Nickerson and Don Briscoe play part of their scene behind an aquarium. We last saw that aquarium in #276. In that one, we were supposed to be uneasy about Windcliff and about Julia as its director. When we saw her feed the fish, it was a metaphor for her role as the mistress of a strange, self-contained little world whose inhabitants were at her mercy. Julia has been living on the estate of Collinwood for well over a year now, and the only member of Windcliff’s staff whom we see today is a nurse whose bit part was a prize given to beauty contest winner Bobbi Ann Woronko. So our attention is directed not to whoever is in charge of the place, but to Nickerson and Briscoe’s faces distorted in the water as the goldfish pass in front of them. This is rather a heavy-handed way of telling the audience that they are, each in their own way, as much prisoners as are the fish.

In the tank. Screenshot by Dark Shadows Before I Die.

Chris has seen the weather report in the newspaper and realized that the moon will be full tonight. This alarms him. Back at the Collinsport Inn, he asks the innkeeper, whom longtime viewers met in #1 and know as Mr Wells, if he can change his room. He wants the most isolated room in the place. He also wants Mr Wells to lock the door from the outside and to leave the door closed no matter what he hears inside. Mr Wells is reluctant, but agrees to all of these conditions.

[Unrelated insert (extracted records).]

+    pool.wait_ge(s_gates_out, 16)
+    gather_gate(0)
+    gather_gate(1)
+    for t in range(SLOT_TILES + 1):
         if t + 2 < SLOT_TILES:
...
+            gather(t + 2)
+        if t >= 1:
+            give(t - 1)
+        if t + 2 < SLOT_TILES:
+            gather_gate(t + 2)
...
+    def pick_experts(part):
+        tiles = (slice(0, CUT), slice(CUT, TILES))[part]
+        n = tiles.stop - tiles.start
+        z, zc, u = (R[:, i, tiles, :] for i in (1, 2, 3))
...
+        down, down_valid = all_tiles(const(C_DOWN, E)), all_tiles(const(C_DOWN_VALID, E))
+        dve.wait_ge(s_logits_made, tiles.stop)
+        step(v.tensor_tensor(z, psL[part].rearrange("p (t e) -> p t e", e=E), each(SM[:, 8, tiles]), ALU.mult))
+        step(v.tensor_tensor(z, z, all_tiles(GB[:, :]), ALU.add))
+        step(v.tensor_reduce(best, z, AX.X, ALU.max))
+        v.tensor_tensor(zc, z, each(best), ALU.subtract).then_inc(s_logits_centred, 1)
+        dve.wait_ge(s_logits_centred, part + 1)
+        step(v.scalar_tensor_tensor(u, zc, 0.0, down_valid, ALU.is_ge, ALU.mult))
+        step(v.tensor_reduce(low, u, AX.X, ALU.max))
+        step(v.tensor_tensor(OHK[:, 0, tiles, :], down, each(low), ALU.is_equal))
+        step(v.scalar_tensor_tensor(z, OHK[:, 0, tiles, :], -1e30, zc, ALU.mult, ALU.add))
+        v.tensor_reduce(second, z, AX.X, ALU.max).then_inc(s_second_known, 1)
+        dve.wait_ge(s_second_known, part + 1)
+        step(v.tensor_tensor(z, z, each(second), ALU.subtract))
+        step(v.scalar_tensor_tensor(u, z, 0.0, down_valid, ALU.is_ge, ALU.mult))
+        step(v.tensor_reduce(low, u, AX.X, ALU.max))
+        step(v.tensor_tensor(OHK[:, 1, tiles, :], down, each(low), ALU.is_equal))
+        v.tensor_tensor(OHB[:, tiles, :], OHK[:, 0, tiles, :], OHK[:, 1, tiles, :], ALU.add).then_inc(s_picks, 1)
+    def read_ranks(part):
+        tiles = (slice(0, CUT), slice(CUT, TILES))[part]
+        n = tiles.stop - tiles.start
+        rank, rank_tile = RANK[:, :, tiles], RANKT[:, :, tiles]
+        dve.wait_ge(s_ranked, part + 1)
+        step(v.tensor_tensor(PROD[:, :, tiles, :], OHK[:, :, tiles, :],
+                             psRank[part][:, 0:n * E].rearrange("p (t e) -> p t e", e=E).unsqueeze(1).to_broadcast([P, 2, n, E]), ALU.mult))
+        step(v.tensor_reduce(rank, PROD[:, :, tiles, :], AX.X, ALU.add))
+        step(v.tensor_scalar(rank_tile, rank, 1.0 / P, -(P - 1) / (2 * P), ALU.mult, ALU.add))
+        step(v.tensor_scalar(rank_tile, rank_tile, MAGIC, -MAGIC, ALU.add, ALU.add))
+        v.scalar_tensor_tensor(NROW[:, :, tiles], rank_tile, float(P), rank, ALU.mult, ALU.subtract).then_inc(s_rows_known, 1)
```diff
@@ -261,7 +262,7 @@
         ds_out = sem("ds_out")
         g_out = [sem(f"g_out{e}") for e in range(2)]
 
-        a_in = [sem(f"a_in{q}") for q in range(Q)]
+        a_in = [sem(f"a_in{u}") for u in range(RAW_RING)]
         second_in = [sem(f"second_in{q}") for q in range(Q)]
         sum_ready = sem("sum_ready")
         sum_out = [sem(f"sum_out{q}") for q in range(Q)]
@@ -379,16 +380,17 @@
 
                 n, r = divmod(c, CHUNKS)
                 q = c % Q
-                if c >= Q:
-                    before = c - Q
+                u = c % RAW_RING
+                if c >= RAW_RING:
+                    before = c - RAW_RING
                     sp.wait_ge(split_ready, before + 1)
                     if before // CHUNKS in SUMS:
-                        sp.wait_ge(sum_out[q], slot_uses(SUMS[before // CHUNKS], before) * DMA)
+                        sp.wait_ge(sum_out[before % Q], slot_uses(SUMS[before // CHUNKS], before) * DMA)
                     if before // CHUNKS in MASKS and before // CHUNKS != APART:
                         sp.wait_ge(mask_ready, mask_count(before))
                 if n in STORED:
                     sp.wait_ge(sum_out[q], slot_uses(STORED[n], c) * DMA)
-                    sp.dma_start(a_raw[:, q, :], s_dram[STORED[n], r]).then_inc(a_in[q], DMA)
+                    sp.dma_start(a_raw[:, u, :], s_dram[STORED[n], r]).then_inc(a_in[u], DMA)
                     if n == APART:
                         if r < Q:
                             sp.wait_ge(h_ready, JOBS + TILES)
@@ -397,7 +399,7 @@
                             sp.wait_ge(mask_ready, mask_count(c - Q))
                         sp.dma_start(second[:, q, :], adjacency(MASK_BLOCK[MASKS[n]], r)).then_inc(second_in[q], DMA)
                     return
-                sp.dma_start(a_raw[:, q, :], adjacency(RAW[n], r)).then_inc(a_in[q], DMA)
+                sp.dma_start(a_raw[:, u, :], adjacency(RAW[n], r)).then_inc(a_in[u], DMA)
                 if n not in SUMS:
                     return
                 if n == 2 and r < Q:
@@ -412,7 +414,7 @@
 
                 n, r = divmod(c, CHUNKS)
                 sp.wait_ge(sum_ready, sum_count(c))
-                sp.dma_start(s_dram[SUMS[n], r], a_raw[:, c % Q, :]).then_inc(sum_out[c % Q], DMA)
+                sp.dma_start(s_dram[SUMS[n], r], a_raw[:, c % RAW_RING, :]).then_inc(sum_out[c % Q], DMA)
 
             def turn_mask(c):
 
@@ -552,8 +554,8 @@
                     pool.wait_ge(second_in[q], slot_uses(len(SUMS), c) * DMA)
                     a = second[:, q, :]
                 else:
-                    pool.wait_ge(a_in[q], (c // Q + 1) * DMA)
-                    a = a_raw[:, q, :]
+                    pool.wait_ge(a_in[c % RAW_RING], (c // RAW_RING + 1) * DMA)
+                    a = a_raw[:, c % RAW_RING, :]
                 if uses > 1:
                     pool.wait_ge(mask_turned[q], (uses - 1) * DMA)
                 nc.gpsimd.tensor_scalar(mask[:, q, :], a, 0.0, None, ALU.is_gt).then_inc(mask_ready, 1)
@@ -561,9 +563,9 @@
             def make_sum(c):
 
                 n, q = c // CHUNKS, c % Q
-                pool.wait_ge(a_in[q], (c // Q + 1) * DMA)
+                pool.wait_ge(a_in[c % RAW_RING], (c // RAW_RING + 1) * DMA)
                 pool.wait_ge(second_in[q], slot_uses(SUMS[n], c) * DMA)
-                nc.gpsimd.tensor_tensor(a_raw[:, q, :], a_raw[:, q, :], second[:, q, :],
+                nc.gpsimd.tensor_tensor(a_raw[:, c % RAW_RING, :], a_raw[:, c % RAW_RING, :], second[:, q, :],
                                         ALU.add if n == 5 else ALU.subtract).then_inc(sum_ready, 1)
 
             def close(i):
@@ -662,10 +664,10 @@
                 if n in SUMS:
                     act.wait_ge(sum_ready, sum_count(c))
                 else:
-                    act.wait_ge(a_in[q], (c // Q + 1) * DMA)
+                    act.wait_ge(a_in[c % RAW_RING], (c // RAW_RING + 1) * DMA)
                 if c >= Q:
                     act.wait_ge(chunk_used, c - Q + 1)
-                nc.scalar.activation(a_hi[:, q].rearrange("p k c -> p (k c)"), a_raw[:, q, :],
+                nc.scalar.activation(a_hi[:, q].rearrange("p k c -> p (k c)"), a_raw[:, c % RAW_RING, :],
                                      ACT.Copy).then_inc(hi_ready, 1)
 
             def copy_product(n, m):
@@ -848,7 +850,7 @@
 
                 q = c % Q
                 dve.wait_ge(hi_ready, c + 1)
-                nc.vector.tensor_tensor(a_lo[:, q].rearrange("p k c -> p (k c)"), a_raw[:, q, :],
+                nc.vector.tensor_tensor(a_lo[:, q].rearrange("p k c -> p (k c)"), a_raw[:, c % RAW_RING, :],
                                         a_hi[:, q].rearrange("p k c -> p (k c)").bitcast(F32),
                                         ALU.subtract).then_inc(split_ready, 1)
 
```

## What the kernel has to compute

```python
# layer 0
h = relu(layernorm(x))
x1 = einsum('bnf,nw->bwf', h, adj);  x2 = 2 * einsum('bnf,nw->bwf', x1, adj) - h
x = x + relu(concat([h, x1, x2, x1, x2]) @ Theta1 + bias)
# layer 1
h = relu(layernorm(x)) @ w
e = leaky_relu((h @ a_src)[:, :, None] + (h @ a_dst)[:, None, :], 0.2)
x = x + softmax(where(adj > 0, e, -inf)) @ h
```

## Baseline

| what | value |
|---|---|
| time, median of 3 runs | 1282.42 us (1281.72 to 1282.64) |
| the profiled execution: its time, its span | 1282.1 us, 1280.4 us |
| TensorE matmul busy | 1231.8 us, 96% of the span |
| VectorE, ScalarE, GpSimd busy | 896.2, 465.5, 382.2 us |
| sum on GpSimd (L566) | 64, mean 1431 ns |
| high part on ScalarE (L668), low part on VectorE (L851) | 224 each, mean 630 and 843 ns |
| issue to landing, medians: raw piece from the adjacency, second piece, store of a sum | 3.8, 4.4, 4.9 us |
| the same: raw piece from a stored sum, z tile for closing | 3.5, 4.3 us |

Even viewers who stumbled onto Dark Shadows never having heard of it would know from what we have seen between Maggie and Nicholas that it is a horror story. Those who have been to the movies will add Chris’ status as a mysterious drifter to his alarm at the full moon and his request to be locked up and left alone no matter what Mr Wells may hear and will come up with the irresistible conclusion that he is a werewolf. They will also be sure that Mr Wells will eventually decide the sounds coming from behind the door are so terrible he cannot leave Chris alone, and that when he unlocks it Chris will kill him. Of course this is exactly what does happen. Our last shot of Mr Wells shows his face streaked with red and blue markings. The red ones presumably signify blood, and the others signify that most TV sets in the USA in 1968 received only in black and white, so blue lines would look like bruises.

Blue and red. Screenshot by Dark Shadows Before I Die.
The same shot in black and white.

Mr Wells, played by veteran character actor and future TV star Conrad Bain, had last appeared in #61. That was one of the longest gaps between appearances by a cast member, though the record belongs to Albert Hinckley, who like Bain appeared in #1. Hinckley, a train conductor in that one, will return playing a doctor in #868. That’s quite an extended absence from the show, but a remarkably short period to make it all the way through medical school, he must have been very bright.

Also in #1 was Alexandra Moltke Isles as well-meaning governess Victoria Winters; Mrs Isles left the show three days before this episode was taped. Victoria was Dark Shadows’ chief protagonist for its first year, and Mrs Isles’ presence in the cast was a powerful reminder of the show’s history even after the character was relegated to the sidelines of the action. Combining her departure with Mr Wells’ on-screen death, it might seem plausible that Maggie, another survivor from the first episode, might really die on Nicholas’ altar.

One thought on “Episode 632: A new mate”

  1. I must say Barnabas’ sudden concern for Maggie’s safety is just plain weird. It was only a little while ago that Willie was kidnapping Maggie because Barnabas wanted to use her as the life source for Eve, causing Maggie to remember, briefly, what a monster Barnabas is. NOW, he suddenly wants to protect her? Or is it simply that he sees Maggie as HIS in someway, so he gets to decide her fate and use her as he wants and nobody else can?